Stored data:
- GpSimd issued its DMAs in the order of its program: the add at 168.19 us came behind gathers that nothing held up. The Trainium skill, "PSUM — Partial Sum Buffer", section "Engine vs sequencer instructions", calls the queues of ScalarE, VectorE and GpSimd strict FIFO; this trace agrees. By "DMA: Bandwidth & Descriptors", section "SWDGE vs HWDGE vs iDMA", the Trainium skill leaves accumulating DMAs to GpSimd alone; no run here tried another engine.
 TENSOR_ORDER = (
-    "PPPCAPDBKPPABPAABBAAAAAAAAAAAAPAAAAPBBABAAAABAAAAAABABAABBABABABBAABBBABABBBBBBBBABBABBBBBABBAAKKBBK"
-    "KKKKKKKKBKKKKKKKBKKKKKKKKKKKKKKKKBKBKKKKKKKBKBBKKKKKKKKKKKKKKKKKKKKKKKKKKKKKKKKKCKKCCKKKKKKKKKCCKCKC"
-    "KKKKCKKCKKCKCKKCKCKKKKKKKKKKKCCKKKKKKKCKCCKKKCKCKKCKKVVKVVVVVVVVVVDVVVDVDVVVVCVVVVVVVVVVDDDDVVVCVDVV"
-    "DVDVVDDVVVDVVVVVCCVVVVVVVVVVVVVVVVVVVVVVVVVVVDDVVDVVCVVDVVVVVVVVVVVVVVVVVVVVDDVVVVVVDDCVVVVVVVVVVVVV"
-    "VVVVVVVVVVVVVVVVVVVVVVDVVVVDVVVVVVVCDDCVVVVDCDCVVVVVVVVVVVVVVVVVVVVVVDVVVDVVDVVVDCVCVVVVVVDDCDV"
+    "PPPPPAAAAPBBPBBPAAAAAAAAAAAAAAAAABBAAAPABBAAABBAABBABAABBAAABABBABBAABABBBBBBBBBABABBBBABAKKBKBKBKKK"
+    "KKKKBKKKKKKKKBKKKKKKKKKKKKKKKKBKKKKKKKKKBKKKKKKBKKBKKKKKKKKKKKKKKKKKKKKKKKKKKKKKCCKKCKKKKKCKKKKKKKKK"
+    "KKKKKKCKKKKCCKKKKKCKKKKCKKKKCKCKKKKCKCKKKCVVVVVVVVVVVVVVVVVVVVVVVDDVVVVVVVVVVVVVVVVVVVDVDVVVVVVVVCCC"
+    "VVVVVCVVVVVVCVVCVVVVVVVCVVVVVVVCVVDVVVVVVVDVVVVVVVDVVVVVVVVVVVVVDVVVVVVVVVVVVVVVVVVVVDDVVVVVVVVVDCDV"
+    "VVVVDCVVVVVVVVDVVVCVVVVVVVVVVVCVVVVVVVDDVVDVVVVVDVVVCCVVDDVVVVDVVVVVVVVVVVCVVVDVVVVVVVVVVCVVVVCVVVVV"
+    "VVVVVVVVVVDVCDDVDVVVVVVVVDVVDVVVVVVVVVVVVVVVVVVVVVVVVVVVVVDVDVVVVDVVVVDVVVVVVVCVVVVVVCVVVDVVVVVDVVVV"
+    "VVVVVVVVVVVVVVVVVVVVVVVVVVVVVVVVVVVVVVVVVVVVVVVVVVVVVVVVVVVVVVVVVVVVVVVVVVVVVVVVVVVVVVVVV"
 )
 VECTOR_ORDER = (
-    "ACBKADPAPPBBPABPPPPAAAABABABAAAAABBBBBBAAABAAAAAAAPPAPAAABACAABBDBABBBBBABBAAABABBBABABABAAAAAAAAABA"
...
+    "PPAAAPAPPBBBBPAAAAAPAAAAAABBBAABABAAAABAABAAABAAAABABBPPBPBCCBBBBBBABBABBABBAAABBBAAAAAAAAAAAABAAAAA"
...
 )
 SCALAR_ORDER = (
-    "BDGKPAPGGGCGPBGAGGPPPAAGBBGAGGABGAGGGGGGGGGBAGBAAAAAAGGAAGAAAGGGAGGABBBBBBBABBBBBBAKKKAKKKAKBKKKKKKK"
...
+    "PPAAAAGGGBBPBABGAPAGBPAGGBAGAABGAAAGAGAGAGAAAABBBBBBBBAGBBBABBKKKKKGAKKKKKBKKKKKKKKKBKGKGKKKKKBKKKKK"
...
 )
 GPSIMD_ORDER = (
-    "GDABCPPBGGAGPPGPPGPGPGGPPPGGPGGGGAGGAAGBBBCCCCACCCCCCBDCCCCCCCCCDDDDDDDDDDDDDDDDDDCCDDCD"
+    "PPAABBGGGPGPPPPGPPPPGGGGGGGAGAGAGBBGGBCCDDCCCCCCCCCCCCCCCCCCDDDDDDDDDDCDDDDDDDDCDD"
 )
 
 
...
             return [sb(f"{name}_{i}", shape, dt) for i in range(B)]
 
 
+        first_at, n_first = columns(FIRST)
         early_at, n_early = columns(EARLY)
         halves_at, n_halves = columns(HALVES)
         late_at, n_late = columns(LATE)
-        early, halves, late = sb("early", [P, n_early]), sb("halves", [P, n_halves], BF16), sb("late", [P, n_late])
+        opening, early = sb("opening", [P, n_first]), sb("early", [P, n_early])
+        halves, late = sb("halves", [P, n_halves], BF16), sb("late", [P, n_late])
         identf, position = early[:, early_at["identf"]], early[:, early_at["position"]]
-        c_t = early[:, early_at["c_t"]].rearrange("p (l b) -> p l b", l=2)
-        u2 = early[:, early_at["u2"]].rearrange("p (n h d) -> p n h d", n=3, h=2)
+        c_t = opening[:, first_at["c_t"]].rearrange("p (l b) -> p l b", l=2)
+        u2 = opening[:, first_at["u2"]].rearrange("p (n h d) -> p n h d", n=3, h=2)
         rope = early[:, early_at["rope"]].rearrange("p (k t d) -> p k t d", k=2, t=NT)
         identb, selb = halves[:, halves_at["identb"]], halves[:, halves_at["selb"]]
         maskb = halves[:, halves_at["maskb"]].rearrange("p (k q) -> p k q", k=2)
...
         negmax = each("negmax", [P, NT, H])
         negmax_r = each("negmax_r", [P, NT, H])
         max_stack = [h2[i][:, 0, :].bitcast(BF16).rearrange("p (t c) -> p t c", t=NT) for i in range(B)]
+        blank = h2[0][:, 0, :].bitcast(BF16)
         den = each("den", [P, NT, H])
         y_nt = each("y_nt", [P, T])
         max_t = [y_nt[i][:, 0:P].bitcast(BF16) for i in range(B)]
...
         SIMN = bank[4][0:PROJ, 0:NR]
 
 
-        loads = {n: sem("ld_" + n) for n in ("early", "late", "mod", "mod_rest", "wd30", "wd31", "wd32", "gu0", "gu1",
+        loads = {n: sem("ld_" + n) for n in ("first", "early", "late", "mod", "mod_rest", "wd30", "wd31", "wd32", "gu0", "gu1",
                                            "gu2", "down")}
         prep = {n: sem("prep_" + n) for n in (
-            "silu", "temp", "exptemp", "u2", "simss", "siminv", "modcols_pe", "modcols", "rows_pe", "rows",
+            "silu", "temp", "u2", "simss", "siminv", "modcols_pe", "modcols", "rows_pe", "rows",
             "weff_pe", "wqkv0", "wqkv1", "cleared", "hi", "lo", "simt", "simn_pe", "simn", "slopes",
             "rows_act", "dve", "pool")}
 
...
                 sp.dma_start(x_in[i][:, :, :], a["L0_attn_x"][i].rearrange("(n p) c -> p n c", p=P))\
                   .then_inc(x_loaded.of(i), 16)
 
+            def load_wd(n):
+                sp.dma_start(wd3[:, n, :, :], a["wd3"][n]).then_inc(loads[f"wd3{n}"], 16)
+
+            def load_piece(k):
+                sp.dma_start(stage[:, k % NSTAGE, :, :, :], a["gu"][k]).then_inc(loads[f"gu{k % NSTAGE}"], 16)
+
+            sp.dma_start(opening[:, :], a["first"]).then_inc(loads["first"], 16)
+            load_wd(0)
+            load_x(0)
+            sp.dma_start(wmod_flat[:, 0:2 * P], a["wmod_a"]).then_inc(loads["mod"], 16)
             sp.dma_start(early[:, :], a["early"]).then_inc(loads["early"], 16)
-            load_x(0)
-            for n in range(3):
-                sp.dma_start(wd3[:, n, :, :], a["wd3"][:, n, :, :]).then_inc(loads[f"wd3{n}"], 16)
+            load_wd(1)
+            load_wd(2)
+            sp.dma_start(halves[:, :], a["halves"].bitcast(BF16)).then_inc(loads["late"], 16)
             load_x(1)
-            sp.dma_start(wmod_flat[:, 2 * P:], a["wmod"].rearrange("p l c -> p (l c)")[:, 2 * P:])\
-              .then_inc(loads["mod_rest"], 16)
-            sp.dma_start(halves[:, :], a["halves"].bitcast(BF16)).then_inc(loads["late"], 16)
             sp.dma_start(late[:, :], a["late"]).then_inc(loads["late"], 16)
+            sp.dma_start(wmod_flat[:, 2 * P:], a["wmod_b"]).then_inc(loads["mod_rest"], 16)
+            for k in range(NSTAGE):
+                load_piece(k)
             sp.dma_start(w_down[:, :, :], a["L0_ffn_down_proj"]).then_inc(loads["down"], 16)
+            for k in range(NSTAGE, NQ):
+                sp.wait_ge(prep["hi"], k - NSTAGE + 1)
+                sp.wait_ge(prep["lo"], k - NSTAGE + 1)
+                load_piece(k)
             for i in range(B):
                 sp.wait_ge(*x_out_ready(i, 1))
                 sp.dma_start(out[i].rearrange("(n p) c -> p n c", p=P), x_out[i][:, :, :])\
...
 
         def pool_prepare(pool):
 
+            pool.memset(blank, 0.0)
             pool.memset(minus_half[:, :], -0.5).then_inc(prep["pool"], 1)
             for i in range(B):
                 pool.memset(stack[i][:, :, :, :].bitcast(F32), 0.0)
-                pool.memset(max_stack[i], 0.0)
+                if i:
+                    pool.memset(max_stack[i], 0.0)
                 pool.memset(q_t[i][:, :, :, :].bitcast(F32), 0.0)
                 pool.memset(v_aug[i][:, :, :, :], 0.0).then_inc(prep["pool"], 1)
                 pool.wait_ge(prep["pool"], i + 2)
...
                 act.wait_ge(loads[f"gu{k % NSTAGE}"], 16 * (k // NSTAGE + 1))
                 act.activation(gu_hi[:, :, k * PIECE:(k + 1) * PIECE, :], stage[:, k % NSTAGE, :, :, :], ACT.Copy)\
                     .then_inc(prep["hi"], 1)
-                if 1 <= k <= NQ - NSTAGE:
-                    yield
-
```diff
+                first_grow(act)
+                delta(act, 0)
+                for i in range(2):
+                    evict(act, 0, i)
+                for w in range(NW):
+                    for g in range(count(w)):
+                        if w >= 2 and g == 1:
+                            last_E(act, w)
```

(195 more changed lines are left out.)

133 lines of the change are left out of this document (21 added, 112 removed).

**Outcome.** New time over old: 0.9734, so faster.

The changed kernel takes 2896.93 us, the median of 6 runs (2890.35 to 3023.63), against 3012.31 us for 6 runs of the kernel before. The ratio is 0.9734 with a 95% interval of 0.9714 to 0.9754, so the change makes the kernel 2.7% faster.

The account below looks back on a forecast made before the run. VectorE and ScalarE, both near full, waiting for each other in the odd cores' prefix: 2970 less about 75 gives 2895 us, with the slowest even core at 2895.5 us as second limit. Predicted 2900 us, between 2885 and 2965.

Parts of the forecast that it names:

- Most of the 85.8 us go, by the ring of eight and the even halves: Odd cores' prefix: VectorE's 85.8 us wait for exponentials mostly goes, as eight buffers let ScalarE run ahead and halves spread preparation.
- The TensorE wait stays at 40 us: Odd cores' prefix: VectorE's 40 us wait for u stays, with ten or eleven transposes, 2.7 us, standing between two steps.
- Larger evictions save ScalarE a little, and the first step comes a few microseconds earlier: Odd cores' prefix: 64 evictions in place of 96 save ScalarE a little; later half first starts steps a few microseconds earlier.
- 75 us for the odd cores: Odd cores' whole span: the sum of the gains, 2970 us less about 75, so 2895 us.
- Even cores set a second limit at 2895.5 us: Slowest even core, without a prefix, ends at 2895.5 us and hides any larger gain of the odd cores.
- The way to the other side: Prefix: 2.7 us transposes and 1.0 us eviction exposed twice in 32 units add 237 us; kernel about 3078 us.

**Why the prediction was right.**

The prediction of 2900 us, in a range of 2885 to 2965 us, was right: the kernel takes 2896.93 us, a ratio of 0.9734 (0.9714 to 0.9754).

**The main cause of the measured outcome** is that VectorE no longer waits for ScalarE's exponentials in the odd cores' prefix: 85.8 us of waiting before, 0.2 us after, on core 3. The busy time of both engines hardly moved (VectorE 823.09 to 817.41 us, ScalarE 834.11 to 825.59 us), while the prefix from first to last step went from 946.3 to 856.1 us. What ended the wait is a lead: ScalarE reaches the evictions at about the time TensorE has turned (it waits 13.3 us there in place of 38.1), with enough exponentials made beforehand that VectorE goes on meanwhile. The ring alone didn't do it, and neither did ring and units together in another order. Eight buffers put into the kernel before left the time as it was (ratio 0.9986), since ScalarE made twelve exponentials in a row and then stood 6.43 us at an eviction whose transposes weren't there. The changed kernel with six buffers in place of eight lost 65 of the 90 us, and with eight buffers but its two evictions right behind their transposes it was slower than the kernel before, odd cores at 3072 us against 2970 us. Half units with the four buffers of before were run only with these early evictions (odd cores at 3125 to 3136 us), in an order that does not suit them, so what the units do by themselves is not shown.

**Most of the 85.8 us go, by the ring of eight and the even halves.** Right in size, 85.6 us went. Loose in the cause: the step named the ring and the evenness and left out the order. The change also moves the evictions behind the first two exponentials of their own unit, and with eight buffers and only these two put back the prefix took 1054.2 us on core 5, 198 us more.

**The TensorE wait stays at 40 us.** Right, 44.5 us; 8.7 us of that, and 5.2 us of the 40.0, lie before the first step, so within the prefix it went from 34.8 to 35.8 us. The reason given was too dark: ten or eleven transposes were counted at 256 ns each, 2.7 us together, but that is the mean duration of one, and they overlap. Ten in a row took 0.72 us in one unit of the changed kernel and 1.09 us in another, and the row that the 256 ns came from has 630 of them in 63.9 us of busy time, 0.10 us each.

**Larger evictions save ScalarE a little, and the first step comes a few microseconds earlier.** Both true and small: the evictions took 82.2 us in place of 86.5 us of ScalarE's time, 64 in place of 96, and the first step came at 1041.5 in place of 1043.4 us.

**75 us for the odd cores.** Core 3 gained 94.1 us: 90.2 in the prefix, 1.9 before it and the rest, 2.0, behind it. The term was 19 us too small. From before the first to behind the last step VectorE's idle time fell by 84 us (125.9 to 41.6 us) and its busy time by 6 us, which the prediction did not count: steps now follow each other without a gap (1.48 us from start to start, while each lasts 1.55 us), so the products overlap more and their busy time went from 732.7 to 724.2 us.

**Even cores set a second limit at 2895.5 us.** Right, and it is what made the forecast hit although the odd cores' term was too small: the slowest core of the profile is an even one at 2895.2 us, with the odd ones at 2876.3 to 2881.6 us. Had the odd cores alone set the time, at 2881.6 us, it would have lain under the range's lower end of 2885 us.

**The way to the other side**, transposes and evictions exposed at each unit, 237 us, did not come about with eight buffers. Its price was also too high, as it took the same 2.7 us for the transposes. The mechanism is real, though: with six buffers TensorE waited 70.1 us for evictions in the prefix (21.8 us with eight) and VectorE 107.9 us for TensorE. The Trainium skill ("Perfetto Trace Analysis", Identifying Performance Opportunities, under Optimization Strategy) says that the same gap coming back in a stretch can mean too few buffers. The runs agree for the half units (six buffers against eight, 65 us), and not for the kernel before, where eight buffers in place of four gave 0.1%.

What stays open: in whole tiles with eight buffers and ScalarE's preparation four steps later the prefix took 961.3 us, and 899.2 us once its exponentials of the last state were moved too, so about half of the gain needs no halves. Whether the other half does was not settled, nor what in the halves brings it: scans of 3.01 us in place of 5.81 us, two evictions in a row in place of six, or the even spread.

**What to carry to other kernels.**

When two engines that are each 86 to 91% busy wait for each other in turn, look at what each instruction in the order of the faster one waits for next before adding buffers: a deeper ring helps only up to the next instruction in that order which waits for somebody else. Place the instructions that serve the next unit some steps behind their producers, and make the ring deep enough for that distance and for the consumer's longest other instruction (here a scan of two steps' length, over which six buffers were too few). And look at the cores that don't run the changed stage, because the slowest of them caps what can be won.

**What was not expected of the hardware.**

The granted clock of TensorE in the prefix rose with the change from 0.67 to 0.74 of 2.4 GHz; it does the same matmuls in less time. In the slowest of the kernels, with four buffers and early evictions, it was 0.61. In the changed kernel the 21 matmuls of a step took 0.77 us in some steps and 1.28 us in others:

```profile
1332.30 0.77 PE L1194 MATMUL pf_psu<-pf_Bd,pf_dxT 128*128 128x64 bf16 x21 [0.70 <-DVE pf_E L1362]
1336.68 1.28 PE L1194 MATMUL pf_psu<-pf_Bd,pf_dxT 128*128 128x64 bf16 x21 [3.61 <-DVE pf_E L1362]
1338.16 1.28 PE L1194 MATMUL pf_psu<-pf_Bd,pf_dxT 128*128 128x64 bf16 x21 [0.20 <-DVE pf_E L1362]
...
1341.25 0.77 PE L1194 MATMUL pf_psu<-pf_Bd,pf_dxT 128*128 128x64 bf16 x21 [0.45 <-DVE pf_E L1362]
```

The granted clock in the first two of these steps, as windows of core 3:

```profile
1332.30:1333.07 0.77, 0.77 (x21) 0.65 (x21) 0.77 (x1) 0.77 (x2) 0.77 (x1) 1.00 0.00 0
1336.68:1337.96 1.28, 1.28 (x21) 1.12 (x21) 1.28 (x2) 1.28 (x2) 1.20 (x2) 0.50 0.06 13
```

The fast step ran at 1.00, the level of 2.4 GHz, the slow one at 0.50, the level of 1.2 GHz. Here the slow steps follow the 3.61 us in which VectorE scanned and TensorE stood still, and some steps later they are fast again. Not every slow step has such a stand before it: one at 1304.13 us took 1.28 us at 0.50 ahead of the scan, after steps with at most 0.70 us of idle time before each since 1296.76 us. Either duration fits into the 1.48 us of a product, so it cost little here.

What the exercise asks:
Print, without any change, the line containing "of the hardware.**" and each line after it to the end of the material.

Your response:
**What was not expected of the hardware.**

The granted clock of TensorE in the prefix rose with the change from 0.67 to 0.74 of 2.4 GHz; it does the same matmuls in less time. In the slowest of the kernels, with four buffers and early evictions, it was 0.61. In the changed kernel the 21 matmuls of a step took 0.77 us in some steps and 1.28 us in others:

```profile
1332.30 0.77 PE L1194 MATMUL pf_psu<-pf_Bd,pf_dxT 128*128 128x64 bf16 x21 [0.70 <-DVE pf_E L1362]
1336.68 1.28 PE L1194 MATMUL pf_psu<-pf_Bd,pf_dxT 128*128 128x64 bf16 x21 [3.61 <-DVE pf_E L1362]
1338.16 1.28 PE L1194 MATMUL pf_psu<-pf_Bd,pf_dxT 128*128 128x64 bf16 x21 [0.20 <-DVE pf_E L1362]
...
1341.25 0.77 PE L1194 MATMUL pf_psu<-pf_Bd,pf_dxT 128*128 128x64 bf16 x21 [0.45 <-DVE pf_E L1362]
```

The granted clock in the first two of these steps, as windows of core 3:

```profile
1332.30:1333.07 0.77, 0.77 (x21) 0.65 (x21) 0.77 (x1) 0.77 (x2) 0.77 (x1) 1.00 0.00 0
1336.68:1337.96 1.28, 1.28 (x21) 1.12 (x21) 1.28 (x2) 1.28 (x2) 1.20 (x2) 0.50 0.06 13
```

The fast step ran at 1.00, the level of 2.4 GHz, the slow one at 0.50, the level of 1.2 GHz. Here the slow steps follow the 3.61 us in which VectorE scanned and TensorE stood still, and some steps later they are fast again. Not every slow step has such a stand before it: one at 1304.13 us took 1.28 us at 0.50 ahead of the scan, after steps with at most 0.70 us of idle time before each since 1296.76 us. Either duration fits into the 1.48 us of a product, so it cost little here.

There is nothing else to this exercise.